Family Link allows parents to set up a managed Google account for their children under 13 years of age. This lets parents legitimately create Google accounts for their children, without having to lie about their age, whilst also providing excellent content and device management capabilities. Parents have to be using an Android 4.4+ device, and Kids must have an Android 6.0+ device to use the Family Link app.
Kids with a Family Link managed account can:
- Access and search the internet;
- Send and receive emails, chat messages, video and voice calls;
- Subject to the Google Play approval settings for their account, purchase and download apps and games, music, movies, books, and other content available on Google Play, as well as make in-app purchases;
- Create, view, share, and receive content, including photos, videos, audio, notes, presentations, documents, and more; and
- Track health and fitness details such as activity level, heart rate, blood pressure or nutrition in Google Fit.

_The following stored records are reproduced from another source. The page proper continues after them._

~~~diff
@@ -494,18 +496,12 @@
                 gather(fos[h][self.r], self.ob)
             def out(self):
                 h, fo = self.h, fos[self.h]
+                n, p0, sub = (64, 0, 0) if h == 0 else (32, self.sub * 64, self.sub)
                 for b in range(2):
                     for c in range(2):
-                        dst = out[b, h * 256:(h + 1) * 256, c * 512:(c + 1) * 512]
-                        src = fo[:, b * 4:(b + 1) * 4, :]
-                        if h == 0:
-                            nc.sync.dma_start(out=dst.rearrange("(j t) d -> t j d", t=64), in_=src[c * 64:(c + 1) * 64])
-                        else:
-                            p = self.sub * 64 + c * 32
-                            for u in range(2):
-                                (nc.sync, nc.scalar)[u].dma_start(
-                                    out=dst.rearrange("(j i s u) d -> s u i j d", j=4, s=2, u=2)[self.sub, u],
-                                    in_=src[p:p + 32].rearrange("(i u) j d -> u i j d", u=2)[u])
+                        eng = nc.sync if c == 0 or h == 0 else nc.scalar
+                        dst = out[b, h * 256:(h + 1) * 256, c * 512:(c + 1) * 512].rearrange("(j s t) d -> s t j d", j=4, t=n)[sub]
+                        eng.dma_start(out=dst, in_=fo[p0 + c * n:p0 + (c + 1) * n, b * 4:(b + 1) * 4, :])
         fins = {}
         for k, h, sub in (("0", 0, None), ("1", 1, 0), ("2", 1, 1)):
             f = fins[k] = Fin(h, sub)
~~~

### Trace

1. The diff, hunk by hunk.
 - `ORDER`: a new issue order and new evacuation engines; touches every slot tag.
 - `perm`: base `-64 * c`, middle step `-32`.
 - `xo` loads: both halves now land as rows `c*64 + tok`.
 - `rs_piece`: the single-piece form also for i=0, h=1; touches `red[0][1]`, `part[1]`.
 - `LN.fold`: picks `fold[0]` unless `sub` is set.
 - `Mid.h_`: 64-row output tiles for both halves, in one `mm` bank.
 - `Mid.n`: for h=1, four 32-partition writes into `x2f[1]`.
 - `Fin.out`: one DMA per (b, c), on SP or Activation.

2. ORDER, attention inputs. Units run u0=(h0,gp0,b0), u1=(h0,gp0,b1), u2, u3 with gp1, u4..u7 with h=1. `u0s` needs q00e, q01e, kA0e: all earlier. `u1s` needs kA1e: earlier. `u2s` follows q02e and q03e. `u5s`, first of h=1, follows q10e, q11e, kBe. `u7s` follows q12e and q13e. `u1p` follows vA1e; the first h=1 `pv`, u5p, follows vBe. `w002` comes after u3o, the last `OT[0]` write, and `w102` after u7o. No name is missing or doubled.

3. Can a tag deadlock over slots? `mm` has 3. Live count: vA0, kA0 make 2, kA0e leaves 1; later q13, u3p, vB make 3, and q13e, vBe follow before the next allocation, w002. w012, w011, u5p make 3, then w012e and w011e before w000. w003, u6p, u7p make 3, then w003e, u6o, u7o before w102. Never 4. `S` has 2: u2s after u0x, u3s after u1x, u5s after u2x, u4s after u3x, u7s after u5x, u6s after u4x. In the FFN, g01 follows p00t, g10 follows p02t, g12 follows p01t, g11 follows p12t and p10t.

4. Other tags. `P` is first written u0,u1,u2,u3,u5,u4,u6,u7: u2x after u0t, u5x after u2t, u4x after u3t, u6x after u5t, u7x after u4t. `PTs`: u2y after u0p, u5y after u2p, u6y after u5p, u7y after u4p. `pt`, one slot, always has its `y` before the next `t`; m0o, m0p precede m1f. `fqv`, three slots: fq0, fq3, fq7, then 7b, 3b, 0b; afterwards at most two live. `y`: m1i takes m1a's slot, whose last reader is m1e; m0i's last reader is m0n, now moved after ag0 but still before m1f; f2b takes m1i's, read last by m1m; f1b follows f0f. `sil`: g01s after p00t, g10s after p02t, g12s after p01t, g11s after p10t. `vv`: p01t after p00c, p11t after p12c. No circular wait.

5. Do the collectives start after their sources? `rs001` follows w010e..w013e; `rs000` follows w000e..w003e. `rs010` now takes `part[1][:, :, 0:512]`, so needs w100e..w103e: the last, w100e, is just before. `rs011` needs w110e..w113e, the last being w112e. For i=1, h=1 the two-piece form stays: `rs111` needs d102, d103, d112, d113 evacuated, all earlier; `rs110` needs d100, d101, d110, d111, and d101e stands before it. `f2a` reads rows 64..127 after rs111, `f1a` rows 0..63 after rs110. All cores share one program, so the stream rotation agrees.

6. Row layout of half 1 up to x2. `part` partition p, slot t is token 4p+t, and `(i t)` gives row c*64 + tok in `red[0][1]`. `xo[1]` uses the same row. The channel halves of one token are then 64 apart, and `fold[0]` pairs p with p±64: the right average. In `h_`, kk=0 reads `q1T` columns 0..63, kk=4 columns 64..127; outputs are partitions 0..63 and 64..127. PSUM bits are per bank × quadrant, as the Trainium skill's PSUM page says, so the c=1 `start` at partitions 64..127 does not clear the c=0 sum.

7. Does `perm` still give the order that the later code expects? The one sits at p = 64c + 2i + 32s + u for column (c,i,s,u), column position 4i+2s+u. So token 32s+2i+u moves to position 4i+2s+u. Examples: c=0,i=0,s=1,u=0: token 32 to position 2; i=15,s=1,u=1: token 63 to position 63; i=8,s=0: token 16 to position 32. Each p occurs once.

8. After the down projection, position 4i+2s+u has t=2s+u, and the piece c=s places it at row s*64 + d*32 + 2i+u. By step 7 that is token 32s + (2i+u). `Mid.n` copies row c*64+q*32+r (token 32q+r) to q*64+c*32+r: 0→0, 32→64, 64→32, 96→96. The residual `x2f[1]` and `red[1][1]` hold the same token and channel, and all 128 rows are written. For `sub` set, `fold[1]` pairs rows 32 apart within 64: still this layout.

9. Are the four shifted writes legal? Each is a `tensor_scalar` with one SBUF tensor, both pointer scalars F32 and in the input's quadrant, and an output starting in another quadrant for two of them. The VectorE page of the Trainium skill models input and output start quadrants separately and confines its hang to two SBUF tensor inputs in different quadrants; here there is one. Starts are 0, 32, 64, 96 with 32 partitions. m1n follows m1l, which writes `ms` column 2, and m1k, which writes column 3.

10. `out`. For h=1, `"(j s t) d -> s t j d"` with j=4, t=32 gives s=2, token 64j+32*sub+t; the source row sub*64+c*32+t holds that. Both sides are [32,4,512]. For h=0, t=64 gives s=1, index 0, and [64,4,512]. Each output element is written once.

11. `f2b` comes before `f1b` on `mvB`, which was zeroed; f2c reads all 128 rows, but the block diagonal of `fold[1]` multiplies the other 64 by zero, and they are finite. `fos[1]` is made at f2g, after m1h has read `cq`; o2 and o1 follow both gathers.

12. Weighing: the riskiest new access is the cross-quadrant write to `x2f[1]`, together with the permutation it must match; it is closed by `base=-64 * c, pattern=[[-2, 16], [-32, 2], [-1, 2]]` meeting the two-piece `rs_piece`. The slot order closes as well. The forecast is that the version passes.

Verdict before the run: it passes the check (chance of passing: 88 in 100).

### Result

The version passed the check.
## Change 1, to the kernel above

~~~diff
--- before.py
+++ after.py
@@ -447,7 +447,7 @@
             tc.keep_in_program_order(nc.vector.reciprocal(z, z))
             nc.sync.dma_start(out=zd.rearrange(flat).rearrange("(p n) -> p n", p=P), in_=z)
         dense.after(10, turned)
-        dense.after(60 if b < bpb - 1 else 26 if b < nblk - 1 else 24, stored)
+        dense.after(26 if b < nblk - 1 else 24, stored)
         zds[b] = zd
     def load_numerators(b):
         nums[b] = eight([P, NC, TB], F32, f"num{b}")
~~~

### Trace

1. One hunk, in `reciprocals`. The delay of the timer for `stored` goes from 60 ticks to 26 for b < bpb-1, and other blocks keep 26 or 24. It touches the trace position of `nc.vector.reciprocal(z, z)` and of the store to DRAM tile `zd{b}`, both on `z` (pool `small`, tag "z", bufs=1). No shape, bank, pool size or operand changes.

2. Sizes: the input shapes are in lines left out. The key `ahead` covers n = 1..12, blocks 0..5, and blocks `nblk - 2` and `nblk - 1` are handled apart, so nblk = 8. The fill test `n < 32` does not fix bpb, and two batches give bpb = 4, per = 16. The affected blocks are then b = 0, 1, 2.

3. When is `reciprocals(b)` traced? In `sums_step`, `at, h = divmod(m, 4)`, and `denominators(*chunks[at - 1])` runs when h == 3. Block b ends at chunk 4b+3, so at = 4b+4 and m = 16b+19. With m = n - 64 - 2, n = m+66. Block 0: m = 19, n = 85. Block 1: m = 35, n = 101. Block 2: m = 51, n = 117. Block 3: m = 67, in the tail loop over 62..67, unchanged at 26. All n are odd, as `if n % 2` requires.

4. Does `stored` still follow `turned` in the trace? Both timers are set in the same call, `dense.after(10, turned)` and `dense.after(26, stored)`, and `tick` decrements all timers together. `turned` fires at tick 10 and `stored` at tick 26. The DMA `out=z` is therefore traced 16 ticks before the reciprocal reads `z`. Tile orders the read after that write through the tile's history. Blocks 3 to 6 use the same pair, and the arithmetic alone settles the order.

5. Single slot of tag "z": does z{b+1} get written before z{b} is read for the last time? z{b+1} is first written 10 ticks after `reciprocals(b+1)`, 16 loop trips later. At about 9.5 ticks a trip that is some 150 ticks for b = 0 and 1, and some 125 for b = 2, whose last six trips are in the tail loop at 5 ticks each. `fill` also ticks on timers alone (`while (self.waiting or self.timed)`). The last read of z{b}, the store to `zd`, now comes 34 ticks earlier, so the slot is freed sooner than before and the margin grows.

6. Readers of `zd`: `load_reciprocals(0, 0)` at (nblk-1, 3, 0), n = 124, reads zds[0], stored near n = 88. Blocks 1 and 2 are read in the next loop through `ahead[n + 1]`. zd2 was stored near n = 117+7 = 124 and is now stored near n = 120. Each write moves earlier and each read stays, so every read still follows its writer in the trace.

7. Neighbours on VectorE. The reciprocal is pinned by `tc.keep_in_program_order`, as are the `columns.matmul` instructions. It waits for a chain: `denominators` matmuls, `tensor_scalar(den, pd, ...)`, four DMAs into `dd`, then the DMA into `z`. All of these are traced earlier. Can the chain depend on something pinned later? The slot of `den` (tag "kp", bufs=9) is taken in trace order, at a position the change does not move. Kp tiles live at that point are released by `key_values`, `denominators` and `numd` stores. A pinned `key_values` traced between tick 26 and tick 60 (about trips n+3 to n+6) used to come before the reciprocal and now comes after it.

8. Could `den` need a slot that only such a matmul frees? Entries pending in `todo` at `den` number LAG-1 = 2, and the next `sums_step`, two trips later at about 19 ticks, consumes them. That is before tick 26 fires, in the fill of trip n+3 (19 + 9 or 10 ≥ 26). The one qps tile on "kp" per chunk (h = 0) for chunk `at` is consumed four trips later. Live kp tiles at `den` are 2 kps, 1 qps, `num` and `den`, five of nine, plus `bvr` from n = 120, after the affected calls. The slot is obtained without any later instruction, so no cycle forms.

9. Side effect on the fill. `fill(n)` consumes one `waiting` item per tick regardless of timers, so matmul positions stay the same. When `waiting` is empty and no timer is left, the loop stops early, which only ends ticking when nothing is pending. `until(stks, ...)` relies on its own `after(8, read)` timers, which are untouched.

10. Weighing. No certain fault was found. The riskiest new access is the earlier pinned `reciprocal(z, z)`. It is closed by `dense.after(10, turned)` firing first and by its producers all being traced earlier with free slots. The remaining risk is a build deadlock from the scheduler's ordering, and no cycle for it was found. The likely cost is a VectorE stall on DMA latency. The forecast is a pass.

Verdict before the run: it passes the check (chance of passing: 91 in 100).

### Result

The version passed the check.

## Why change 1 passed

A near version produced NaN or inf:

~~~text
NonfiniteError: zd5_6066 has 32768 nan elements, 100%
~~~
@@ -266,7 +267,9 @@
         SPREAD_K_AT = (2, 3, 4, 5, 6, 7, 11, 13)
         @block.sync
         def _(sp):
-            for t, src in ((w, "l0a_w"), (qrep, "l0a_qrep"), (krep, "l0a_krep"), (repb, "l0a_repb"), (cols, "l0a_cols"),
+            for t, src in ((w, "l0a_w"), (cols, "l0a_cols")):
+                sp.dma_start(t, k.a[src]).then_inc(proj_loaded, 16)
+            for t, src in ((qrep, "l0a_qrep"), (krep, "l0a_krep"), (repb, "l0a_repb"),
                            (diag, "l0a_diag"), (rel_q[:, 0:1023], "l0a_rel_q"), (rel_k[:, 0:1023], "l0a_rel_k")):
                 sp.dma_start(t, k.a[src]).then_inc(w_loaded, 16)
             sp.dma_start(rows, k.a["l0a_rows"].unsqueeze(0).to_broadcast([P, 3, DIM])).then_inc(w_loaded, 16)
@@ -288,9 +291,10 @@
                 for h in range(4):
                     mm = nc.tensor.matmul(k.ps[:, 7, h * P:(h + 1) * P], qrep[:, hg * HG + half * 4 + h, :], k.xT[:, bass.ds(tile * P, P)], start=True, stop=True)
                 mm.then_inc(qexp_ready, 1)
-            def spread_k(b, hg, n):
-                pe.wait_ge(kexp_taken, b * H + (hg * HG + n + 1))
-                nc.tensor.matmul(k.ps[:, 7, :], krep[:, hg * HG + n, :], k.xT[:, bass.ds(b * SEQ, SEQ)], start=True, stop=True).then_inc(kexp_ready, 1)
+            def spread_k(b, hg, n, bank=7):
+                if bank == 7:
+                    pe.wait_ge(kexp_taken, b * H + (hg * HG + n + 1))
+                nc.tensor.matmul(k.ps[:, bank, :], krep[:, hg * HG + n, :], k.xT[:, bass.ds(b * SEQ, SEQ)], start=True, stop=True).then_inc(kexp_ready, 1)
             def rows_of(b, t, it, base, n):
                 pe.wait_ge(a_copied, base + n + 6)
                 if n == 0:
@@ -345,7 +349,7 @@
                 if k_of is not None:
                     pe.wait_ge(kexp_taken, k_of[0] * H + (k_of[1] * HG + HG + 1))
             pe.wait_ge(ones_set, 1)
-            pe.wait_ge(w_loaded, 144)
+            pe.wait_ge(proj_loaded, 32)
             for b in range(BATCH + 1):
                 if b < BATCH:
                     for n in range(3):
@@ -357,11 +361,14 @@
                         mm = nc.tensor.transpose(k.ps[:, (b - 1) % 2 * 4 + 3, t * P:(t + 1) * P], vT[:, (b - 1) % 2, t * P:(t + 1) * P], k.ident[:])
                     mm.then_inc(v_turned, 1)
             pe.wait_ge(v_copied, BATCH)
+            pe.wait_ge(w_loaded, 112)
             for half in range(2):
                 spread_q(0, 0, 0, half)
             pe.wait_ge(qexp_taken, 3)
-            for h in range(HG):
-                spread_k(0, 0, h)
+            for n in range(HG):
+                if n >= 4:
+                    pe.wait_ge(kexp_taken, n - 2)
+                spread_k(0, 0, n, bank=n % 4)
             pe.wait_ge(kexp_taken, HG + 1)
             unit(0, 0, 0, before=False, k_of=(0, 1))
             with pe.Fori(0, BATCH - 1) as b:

Parents have the ability to:
- Approve your child’s downloads and purchases from Google Play and limit the visibility of content in the Google Play Store based on maturity ratings;
- Manage settings such as SafeSearch for Google Search;/li>
- Review your child’s app permissions on Android, such as microphone, camera, location, and contacts access;
- Change the content filtering setting and turn search on or off in the YouTube Kids app;
- Reset your child’s Google Account password;
- Set screen time limits on your child’s Android devices;
- See the location of your child’s Android device;
- Manage the activity settings for your child’s Google Account; and>
- Allow a second family member to exercise the same controls you have over your child’s account.
Another big improvement with Family Link accounts is you can review and accept all Google Play installs, this not only lets you monitor free apps that are being installed but stops kids linked with family payment from being able to rack up IAP.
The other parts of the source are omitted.